■ Activity ■
Please output exactly the lines of the material from the first through the line containing "nc.gpsimd.memset(k.idb[:], 0.0)", and nothing more.

■ Data for this task ■
====================
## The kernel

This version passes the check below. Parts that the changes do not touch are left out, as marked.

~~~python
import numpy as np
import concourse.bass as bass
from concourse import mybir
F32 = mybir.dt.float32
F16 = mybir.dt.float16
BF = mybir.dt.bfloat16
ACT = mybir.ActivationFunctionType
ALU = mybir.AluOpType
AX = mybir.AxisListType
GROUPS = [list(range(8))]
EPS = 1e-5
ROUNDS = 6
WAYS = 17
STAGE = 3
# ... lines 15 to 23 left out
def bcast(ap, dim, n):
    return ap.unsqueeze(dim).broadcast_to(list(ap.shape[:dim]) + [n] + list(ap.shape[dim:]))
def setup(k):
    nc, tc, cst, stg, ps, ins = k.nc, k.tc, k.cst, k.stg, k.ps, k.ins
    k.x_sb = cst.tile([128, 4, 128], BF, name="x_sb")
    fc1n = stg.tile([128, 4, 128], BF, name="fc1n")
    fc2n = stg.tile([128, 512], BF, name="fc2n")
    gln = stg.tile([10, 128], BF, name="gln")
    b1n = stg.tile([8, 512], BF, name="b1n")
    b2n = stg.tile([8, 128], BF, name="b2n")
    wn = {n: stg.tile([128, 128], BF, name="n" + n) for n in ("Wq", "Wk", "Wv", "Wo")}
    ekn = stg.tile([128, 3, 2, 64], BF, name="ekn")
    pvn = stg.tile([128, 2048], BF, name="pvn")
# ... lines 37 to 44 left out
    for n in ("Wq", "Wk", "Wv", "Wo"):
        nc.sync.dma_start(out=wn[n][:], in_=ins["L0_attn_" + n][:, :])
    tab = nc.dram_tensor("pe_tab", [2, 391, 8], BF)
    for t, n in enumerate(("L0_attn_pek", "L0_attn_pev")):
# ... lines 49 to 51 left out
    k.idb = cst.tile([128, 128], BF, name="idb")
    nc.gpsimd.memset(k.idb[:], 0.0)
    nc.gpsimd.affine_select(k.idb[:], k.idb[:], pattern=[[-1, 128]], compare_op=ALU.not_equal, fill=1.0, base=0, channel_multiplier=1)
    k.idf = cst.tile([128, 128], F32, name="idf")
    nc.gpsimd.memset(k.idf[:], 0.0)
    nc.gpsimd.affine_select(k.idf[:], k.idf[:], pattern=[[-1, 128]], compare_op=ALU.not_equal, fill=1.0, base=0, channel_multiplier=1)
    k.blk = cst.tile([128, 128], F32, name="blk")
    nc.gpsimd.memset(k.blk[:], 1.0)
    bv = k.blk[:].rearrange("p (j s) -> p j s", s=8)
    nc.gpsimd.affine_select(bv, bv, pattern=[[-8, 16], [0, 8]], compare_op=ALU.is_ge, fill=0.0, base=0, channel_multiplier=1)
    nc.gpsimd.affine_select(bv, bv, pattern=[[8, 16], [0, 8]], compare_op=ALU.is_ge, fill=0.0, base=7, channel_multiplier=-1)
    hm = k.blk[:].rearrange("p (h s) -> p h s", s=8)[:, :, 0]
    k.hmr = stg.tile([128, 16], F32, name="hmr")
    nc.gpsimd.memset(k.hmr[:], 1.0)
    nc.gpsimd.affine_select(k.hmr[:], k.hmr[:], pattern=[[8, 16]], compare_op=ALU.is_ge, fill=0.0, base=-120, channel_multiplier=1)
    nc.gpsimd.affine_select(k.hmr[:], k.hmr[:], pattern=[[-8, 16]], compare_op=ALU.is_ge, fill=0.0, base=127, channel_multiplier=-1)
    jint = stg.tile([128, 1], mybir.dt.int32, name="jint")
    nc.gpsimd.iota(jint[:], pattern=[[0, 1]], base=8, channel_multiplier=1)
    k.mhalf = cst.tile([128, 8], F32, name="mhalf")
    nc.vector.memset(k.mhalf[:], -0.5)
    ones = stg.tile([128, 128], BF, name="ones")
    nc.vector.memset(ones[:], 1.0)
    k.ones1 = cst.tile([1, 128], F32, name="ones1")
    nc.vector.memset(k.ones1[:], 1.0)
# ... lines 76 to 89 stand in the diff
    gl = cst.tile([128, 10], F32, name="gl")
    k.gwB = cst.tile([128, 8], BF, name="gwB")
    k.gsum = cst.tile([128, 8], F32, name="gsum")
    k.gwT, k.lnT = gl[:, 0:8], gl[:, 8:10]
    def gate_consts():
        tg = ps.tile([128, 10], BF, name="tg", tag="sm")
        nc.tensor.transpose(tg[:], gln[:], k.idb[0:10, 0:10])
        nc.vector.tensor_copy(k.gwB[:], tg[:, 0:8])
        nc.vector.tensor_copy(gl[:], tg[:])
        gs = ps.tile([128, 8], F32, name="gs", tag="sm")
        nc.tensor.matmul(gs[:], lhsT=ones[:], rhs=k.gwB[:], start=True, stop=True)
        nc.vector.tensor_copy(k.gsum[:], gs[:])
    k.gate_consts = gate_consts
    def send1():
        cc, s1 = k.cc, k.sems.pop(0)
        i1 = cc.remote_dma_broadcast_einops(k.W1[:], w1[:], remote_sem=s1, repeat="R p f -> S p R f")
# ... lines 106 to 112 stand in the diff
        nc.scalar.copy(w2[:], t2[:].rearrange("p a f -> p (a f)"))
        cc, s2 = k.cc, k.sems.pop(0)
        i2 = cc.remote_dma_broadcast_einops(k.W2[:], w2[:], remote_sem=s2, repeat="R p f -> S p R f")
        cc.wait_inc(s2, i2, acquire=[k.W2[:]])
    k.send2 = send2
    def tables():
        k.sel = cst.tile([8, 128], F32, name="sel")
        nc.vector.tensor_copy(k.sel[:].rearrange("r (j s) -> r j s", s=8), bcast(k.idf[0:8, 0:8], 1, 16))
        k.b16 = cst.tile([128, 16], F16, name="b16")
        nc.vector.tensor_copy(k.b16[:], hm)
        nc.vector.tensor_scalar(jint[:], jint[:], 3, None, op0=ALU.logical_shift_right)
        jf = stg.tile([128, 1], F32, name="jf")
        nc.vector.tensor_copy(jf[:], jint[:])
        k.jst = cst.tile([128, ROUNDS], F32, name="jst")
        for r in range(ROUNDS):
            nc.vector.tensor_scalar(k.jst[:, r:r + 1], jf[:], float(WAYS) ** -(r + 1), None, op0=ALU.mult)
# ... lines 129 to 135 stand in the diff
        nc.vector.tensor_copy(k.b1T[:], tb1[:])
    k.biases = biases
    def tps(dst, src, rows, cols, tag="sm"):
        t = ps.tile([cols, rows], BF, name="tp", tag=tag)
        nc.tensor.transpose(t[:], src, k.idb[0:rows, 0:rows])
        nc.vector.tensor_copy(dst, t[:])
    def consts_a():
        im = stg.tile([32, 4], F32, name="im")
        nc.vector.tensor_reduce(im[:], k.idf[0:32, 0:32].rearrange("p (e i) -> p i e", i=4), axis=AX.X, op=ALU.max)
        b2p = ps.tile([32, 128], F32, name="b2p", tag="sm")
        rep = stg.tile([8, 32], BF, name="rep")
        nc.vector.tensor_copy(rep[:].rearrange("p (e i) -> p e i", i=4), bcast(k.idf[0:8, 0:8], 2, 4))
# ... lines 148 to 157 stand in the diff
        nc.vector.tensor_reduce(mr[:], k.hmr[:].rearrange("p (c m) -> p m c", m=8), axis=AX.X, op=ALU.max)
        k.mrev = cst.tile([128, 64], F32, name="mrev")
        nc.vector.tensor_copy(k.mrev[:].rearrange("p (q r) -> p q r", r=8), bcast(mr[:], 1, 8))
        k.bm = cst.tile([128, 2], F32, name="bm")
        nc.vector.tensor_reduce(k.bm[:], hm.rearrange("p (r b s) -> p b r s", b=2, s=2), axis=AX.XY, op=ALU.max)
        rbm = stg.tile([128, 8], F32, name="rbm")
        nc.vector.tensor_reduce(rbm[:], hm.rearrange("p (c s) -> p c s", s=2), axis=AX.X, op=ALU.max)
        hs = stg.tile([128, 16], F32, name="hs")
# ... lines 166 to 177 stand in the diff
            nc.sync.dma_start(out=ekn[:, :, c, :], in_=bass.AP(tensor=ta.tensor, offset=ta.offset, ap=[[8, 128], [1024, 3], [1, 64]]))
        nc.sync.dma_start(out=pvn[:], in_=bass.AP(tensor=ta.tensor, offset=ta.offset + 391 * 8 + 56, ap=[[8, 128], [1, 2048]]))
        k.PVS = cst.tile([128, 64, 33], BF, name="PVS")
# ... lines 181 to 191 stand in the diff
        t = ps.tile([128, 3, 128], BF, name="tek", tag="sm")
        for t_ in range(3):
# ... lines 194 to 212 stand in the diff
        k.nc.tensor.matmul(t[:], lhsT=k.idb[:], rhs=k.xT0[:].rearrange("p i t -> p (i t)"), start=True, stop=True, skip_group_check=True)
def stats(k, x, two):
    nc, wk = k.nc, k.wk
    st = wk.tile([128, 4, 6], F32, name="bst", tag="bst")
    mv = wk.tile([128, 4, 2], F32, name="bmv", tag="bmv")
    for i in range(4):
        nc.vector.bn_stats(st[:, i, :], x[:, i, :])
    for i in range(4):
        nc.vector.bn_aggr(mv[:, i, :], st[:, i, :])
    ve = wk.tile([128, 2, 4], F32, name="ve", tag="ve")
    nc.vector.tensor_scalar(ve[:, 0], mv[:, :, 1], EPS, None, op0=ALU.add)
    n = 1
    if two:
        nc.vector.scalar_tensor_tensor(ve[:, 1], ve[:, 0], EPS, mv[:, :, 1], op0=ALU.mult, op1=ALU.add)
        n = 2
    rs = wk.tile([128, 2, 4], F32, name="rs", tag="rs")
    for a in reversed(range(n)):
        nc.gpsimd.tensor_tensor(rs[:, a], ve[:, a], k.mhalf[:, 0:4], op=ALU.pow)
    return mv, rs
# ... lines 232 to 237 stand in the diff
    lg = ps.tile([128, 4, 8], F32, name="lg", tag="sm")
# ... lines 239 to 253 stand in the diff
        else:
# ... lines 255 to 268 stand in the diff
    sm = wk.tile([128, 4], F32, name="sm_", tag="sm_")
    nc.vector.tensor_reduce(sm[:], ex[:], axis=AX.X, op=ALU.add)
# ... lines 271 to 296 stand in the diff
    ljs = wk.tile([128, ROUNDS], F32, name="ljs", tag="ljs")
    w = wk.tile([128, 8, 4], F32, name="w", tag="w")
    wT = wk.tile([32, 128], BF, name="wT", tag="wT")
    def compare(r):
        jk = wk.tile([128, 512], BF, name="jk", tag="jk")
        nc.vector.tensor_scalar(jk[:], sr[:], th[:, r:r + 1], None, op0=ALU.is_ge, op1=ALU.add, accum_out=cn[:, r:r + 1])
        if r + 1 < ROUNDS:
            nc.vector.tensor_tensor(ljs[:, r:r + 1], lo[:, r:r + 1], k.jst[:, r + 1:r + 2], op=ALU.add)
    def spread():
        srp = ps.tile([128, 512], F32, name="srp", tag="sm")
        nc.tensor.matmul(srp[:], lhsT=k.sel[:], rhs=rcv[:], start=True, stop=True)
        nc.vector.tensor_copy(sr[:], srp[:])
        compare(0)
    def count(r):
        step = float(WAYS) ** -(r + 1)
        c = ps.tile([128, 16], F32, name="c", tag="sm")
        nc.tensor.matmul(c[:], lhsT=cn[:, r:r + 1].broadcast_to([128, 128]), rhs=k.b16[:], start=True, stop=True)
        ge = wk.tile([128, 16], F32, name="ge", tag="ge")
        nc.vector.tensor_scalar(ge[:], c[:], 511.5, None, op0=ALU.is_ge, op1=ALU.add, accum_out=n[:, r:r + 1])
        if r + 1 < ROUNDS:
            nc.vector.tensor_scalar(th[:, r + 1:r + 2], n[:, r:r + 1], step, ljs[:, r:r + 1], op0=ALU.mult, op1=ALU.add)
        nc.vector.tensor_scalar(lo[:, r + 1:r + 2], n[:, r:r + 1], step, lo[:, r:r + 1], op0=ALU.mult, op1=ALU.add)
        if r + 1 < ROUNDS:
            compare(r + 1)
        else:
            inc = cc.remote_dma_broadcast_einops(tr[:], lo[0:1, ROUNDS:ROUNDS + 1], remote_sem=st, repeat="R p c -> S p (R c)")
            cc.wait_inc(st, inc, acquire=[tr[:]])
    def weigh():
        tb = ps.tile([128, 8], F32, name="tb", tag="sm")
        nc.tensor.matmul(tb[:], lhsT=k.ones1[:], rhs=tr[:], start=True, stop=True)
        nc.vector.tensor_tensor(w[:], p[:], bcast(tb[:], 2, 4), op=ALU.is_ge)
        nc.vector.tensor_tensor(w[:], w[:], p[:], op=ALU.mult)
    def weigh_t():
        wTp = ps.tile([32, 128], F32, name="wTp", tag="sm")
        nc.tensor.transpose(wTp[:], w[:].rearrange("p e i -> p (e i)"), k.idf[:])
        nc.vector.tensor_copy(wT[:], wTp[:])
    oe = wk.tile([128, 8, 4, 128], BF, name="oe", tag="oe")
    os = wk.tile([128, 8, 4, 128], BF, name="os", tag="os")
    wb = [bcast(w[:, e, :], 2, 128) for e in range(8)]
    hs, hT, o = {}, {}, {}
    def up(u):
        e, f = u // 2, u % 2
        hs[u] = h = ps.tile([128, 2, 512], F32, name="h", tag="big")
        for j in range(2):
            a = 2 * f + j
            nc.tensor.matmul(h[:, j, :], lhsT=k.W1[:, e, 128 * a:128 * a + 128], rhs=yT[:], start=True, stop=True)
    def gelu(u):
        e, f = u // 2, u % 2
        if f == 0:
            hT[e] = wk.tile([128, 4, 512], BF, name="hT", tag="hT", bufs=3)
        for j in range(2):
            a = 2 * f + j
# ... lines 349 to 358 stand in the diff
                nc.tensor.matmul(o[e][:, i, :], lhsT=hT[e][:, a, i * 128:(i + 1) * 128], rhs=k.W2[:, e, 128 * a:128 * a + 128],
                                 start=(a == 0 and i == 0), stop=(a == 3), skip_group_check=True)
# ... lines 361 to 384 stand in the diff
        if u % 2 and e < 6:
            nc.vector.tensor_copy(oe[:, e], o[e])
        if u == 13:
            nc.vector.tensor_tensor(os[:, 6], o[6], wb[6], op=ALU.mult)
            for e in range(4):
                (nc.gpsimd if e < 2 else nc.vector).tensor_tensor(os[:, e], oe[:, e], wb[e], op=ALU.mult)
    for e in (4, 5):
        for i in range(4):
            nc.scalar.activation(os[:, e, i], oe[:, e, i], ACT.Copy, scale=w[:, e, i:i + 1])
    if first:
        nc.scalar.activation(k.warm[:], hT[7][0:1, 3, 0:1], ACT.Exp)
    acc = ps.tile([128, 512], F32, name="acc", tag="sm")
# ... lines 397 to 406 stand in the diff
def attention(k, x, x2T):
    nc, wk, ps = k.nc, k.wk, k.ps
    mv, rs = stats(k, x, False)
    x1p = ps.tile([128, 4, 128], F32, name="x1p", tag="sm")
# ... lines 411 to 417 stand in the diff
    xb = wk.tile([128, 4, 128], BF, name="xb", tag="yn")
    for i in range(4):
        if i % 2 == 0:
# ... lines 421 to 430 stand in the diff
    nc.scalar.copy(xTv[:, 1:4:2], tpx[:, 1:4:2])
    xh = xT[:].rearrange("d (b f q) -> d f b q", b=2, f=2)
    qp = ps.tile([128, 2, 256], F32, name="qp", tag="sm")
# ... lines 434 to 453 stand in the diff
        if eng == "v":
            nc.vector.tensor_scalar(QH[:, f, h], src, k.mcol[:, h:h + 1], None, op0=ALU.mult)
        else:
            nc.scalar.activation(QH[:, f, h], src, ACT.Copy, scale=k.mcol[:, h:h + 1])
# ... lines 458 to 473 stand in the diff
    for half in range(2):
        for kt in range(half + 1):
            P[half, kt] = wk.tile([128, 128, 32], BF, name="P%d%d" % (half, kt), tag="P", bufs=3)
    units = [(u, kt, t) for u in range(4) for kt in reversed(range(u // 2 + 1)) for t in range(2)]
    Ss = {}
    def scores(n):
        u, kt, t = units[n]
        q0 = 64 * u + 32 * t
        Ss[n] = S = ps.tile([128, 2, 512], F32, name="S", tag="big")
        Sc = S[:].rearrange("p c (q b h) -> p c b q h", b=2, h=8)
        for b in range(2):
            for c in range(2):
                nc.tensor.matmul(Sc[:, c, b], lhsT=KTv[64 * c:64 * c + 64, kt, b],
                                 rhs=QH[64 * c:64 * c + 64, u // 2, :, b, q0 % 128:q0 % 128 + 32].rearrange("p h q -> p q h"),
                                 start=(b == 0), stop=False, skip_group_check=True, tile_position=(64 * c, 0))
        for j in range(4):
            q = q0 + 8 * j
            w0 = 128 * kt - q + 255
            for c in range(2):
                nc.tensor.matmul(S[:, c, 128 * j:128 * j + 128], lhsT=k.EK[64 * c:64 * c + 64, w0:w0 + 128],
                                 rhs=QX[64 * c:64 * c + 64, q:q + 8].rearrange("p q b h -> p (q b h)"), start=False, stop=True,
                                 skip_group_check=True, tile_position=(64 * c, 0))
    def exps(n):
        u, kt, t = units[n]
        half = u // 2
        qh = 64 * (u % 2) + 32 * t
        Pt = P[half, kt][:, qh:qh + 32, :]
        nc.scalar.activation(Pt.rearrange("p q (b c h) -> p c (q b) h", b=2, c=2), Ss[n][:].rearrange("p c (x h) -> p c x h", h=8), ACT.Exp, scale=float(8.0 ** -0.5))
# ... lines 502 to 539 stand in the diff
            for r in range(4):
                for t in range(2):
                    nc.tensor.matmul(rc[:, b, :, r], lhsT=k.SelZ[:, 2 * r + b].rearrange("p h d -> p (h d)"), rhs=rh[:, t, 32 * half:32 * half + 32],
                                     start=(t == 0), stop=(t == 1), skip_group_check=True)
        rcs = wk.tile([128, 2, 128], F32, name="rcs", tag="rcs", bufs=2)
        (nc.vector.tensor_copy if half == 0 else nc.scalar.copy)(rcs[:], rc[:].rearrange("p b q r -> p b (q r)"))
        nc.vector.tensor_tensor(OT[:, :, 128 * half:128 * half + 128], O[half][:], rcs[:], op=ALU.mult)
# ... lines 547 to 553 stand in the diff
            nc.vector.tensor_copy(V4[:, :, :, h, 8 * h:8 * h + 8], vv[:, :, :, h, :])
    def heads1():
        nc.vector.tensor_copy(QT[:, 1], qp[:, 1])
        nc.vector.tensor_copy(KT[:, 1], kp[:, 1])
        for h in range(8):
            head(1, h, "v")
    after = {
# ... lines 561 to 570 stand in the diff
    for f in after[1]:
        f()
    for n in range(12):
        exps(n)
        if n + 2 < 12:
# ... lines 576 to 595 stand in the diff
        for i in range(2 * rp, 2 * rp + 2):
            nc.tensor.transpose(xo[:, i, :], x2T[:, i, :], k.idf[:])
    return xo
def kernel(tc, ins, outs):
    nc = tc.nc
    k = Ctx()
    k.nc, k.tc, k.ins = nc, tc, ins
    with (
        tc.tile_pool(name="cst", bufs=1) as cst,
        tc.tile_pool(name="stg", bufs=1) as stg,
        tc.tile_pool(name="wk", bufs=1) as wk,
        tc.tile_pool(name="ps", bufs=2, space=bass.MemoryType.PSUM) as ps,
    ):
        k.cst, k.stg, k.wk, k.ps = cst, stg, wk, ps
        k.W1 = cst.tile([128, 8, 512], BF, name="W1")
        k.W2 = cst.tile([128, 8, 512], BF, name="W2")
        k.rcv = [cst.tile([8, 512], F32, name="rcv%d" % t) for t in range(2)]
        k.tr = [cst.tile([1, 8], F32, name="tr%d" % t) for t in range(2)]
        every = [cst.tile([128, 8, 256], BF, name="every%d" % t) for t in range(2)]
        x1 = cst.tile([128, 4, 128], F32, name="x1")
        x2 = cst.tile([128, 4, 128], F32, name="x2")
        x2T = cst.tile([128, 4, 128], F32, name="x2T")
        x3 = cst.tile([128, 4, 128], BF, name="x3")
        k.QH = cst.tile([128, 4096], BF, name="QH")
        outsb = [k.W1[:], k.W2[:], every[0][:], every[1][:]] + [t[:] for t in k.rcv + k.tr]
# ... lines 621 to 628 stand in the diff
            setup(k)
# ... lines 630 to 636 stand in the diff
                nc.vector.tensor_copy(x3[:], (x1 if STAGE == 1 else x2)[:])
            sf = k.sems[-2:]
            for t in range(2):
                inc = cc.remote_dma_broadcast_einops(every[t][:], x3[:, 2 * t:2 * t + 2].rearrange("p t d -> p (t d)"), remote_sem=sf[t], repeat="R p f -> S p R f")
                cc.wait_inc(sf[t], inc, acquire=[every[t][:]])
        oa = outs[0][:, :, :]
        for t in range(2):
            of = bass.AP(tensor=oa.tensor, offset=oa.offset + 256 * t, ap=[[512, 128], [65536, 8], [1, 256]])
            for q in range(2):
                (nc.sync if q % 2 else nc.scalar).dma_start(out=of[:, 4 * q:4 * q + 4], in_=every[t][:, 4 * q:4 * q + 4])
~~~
====================
■ Task solution ■
## The kernel

This version passes the check below. Parts that the changes do not touch are left out, as marked.

~~~python
import numpy as np
import concourse.bass as bass
from concourse import mybir
F32 = mybir.dt.float32
F16 = mybir.dt.float16
BF = mybir.dt.bfloat16
ACT = mybir.ActivationFunctionType
ALU = mybir.AluOpType
AX = mybir.AxisListType
GROUPS = [list(range(8))]
EPS = 1e-5
ROUNDS = 6
WAYS = 17
STAGE = 3
# ... lines 15 to 23 left out
def bcast(ap, dim, n):
    return ap.unsqueeze(dim).broadcast_to(list(ap.shape[:dim]) + [n] + list(ap.shape[dim:]))
def setup(k):
    nc, tc, cst, stg, ps, ins = k.nc, k.tc, k.cst, k.stg, k.ps, k.ins
    k.x_sb = cst.tile([128, 4, 128], BF, name="x_sb")
    fc1n = stg.tile([128, 4, 128], BF, name="fc1n")
    fc2n = stg.tile([128, 512], BF, name="fc2n")
    gln = stg.tile([10, 128], BF, name="gln")
    b1n = stg.tile([8, 512], BF, name="b1n")
    b2n = stg.tile([8, 128], BF, name="b2n")
    wn = {n: stg.tile([128, 128], BF, name="n" + n) for n in ("Wq", "Wk", "Wv", "Wo")}
    ekn = stg.tile([128, 3, 2, 64], BF, name="ekn")
    pvn = stg.tile([128, 2048], BF, name="pvn")
# ... lines 37 to 44 left out
    for n in ("Wq", "Wk", "Wv", "Wo"):
        nc.sync.dma_start(out=wn[n][:], in_=ins["L0_attn_" + n][:, :])
    tab = nc.dram_tensor("pe_tab", [2, 391, 8], BF)
    for t, n in enumerate(("L0_attn_pek", "L0_attn_pev")):
# ... lines 49 to 51 left out
    k.idb = cst.tile([128, 128], BF, name="idb")
    nc.gpsimd.memset(k.idb[:], 0.0)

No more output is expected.